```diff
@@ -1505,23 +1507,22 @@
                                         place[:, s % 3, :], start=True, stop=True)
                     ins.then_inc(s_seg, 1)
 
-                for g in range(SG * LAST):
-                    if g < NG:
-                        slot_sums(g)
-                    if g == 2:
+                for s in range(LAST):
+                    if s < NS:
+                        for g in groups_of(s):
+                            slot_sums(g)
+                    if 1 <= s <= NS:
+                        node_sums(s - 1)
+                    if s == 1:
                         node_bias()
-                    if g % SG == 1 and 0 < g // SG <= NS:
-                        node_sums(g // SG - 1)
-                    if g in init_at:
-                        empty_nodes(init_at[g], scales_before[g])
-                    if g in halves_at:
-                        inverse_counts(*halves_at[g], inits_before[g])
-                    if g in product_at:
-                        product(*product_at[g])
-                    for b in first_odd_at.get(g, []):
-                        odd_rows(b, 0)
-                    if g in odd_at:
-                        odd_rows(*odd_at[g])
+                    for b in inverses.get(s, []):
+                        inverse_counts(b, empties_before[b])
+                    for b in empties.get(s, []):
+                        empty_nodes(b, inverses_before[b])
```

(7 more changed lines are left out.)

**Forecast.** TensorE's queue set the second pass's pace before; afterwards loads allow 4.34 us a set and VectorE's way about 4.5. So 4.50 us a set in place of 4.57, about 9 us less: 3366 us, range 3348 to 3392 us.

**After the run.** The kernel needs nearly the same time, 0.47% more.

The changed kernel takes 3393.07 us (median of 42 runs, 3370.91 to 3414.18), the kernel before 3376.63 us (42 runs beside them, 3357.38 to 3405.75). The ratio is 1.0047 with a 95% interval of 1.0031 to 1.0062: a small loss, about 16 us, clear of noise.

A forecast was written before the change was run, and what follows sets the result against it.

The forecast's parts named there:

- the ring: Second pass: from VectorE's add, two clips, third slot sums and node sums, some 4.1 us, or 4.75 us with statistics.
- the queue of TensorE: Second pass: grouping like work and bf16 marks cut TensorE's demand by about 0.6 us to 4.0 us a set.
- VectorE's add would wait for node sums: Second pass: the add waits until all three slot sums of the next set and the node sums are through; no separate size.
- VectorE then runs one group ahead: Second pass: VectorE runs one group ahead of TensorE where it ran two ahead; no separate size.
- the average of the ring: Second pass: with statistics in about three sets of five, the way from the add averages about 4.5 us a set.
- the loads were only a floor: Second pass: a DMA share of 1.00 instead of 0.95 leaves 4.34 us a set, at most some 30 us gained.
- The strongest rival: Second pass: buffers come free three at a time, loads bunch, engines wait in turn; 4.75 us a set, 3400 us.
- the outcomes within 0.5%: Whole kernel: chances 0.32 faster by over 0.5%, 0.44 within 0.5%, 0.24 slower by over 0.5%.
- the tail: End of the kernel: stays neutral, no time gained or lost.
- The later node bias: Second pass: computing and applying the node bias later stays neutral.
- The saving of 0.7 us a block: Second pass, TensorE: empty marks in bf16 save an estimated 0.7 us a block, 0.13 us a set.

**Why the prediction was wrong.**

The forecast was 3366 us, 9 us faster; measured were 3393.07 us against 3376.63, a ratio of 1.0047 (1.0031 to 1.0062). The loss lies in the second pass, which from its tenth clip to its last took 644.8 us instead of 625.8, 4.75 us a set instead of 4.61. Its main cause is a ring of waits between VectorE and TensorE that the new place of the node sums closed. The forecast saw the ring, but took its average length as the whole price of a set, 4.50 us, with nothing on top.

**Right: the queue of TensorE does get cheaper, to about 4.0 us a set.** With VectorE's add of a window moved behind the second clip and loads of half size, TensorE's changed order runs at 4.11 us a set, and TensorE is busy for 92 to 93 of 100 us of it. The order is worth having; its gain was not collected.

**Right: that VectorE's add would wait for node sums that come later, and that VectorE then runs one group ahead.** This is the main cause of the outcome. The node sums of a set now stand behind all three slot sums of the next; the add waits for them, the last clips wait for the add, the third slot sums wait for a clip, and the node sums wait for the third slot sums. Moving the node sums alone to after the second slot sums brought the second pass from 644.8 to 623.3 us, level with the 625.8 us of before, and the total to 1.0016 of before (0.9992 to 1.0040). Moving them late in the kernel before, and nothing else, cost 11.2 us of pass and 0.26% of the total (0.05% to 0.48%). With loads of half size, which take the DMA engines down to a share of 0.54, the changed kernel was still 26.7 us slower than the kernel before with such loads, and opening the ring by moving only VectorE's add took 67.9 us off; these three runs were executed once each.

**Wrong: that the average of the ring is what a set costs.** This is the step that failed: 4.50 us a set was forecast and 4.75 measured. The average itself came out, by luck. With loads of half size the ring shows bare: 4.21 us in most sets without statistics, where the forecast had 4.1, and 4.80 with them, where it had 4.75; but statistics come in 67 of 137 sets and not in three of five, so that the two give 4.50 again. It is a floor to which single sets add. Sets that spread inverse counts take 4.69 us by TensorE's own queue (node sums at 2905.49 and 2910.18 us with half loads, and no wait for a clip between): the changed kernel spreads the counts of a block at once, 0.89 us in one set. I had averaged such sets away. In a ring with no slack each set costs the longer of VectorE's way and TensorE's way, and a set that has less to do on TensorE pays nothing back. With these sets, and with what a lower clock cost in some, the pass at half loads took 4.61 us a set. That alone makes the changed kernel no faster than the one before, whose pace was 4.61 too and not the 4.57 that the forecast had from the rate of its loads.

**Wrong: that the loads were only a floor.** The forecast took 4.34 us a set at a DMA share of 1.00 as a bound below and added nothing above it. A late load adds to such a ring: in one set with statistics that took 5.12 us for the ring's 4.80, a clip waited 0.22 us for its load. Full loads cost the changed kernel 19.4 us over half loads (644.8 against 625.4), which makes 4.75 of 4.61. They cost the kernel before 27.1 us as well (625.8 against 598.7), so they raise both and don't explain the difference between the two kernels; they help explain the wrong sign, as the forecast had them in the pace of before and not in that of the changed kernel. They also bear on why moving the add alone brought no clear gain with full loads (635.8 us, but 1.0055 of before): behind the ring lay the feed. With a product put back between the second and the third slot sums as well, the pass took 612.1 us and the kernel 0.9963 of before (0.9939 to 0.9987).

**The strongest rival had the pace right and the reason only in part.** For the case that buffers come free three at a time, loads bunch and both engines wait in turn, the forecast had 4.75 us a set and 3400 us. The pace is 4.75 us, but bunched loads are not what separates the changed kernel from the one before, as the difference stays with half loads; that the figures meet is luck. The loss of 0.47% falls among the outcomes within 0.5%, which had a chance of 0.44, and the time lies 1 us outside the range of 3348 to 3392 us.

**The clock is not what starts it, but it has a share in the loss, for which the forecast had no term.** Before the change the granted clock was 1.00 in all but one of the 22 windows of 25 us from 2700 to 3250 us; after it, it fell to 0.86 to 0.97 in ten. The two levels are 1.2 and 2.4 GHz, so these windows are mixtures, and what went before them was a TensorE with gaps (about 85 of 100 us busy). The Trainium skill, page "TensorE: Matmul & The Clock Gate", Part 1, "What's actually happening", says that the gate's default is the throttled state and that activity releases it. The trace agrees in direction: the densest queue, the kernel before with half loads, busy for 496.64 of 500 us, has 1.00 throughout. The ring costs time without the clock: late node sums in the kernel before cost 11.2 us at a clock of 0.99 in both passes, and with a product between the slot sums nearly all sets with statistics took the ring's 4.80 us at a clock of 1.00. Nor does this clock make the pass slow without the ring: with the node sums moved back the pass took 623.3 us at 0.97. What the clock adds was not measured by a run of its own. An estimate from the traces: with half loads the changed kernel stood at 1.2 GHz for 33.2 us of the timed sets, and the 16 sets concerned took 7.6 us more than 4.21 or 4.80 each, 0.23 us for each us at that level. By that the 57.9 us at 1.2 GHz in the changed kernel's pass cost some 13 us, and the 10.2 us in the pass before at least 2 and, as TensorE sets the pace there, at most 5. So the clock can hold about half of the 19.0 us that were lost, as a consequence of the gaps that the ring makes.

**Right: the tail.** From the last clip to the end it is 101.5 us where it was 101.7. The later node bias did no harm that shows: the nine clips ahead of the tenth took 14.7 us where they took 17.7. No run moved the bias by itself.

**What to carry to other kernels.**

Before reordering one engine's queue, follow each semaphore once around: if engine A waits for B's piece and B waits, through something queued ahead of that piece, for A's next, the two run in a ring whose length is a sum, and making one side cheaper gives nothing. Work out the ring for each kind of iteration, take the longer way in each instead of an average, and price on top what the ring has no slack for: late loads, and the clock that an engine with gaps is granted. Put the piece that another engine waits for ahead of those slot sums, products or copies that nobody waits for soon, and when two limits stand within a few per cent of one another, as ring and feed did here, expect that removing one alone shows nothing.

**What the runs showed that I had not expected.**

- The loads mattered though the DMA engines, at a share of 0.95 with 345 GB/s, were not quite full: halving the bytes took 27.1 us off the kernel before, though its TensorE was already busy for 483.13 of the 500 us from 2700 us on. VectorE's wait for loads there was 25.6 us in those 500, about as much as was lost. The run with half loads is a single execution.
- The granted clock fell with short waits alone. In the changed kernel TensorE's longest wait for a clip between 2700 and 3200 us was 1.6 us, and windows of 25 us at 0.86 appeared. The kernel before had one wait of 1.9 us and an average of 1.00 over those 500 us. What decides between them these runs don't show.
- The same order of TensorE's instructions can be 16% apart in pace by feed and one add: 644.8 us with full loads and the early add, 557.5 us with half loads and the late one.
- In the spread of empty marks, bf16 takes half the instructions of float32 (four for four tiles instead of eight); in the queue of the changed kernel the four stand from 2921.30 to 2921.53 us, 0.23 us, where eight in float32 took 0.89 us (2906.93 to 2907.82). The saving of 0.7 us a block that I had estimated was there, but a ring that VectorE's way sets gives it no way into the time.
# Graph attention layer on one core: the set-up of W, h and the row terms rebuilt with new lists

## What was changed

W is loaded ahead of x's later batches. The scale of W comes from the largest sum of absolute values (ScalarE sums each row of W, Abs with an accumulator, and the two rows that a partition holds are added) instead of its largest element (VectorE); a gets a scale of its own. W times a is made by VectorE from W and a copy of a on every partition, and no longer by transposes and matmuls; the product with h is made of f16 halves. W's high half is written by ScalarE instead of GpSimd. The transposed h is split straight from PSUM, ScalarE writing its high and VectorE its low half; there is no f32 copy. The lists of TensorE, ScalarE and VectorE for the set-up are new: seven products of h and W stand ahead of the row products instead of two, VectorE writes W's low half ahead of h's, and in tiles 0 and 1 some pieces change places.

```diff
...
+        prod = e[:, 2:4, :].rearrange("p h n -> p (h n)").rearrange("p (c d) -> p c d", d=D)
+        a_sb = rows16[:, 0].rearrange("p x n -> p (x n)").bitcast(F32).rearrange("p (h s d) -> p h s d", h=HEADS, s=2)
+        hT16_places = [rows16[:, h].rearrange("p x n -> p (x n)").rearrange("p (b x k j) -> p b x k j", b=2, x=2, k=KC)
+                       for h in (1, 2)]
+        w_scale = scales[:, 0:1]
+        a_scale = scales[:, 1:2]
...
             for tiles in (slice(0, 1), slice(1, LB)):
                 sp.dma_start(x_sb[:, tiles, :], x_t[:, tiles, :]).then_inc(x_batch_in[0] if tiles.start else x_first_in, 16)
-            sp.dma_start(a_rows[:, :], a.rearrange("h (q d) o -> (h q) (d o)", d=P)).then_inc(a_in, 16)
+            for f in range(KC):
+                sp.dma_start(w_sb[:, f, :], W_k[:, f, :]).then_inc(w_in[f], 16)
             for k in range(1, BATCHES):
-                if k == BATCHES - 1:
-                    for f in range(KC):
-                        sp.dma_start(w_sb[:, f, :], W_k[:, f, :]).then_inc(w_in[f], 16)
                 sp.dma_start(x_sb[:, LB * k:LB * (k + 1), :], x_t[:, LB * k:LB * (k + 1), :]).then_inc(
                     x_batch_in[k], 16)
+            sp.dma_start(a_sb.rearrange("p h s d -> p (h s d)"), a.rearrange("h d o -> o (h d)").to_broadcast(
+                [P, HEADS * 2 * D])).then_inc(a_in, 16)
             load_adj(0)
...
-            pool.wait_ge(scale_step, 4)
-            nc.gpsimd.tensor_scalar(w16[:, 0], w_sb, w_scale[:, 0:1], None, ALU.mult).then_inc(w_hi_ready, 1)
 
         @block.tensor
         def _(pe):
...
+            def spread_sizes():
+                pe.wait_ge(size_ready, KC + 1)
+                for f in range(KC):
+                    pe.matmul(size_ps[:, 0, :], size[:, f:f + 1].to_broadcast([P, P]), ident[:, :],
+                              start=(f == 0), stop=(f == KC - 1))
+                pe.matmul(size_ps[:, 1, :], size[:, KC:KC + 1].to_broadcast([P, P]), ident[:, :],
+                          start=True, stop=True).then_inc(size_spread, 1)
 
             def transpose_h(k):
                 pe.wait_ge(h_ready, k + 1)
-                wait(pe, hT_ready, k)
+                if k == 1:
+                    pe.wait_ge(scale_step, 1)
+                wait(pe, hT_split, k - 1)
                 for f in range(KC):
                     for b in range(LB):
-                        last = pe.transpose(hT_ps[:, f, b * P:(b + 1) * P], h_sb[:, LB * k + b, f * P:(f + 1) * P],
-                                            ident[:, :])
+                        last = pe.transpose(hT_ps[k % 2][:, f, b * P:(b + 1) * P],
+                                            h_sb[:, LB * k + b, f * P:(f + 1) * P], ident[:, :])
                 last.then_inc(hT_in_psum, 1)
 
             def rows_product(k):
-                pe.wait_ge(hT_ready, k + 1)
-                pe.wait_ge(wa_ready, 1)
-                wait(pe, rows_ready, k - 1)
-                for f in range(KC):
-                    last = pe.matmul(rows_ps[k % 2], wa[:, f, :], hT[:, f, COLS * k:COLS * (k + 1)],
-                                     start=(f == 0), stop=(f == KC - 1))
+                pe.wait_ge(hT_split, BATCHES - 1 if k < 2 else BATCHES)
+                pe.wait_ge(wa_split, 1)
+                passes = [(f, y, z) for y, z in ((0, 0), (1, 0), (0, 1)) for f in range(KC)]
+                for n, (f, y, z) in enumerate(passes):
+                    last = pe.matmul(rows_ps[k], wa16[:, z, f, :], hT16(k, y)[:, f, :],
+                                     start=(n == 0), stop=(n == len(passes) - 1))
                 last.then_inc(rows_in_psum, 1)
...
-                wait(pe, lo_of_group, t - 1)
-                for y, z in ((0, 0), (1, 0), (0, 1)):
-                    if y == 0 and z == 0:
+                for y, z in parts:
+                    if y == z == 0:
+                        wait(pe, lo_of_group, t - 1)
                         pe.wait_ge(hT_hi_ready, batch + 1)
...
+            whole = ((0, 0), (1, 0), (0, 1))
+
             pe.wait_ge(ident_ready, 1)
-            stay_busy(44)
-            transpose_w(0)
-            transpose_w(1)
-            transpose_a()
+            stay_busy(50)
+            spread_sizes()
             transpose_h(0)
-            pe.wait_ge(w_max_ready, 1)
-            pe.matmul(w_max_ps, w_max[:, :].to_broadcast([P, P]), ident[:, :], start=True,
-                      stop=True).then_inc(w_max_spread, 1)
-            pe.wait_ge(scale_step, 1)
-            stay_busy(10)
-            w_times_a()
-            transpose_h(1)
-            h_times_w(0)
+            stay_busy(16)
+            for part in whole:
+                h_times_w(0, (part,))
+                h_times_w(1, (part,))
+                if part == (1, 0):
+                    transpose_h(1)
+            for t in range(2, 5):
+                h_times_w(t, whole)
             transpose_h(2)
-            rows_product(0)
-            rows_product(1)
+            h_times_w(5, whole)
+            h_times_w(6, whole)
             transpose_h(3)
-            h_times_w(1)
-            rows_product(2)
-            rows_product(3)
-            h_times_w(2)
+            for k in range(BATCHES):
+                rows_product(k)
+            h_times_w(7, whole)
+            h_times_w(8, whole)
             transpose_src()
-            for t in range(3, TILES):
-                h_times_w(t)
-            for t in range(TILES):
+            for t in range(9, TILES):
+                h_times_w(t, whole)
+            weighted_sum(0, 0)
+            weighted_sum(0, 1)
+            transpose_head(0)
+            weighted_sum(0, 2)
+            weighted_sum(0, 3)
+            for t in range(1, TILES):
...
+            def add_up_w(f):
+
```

▬▬▬▬▬▬

From the first line of the data through the line with "time, 0.47% more.", quote each line exactly and add nothing else.

# TASK RESPONSE
```diff
@@ -1505,23 +1507,22 @@
                                         place[:, s % 3, :], start=True, stop=True)
                     ins.then_inc(s_seg, 1)
 
-                for g in range(SG * LAST):
-                    if g < NG:
-                        slot_sums(g)
-                    if g == 2:
+                for s in range(LAST):
+                    if s < NS:
+                        for g in groups_of(s):
+                            slot_sums(g)
+                    if 1 <= s <= NS:
+                        node_sums(s - 1)
+                    if s == 1:
                         node_bias()
-                    if g % SG == 1 and 0 < g // SG <= NS:
-                        node_sums(g // SG - 1)
-                    if g in init_at:
-                        empty_nodes(init_at[g], scales_before[g])
-                    if g in halves_at:
-                        inverse_counts(*halves_at[g], inits_before[g])
-                    if g in product_at:
-                        product(*product_at[g])
-                    for b in first_odd_at.get(g, []):
-                        odd_rows(b, 0)
-                    if g in odd_at:
-                        odd_rows(*odd_at[g])
+                    for b in inverses.get(s, []):
+                        inverse_counts(b, empties_before[b])
+                    for b in empties.get(s, []):
+                        empty_nodes(b, inverses_before[b])
```

(7 more changed lines are left out.)

**Forecast.** TensorE's queue set the second pass's pace before; afterwards loads allow 4.34 us a set and VectorE's way about 4.5. So 4.50 us a set in place of 4.57, about 9 us less: 3366 us, range 3348 to 3392 us.

**After the run.** The kernel needs nearly the same time, 0.47% more.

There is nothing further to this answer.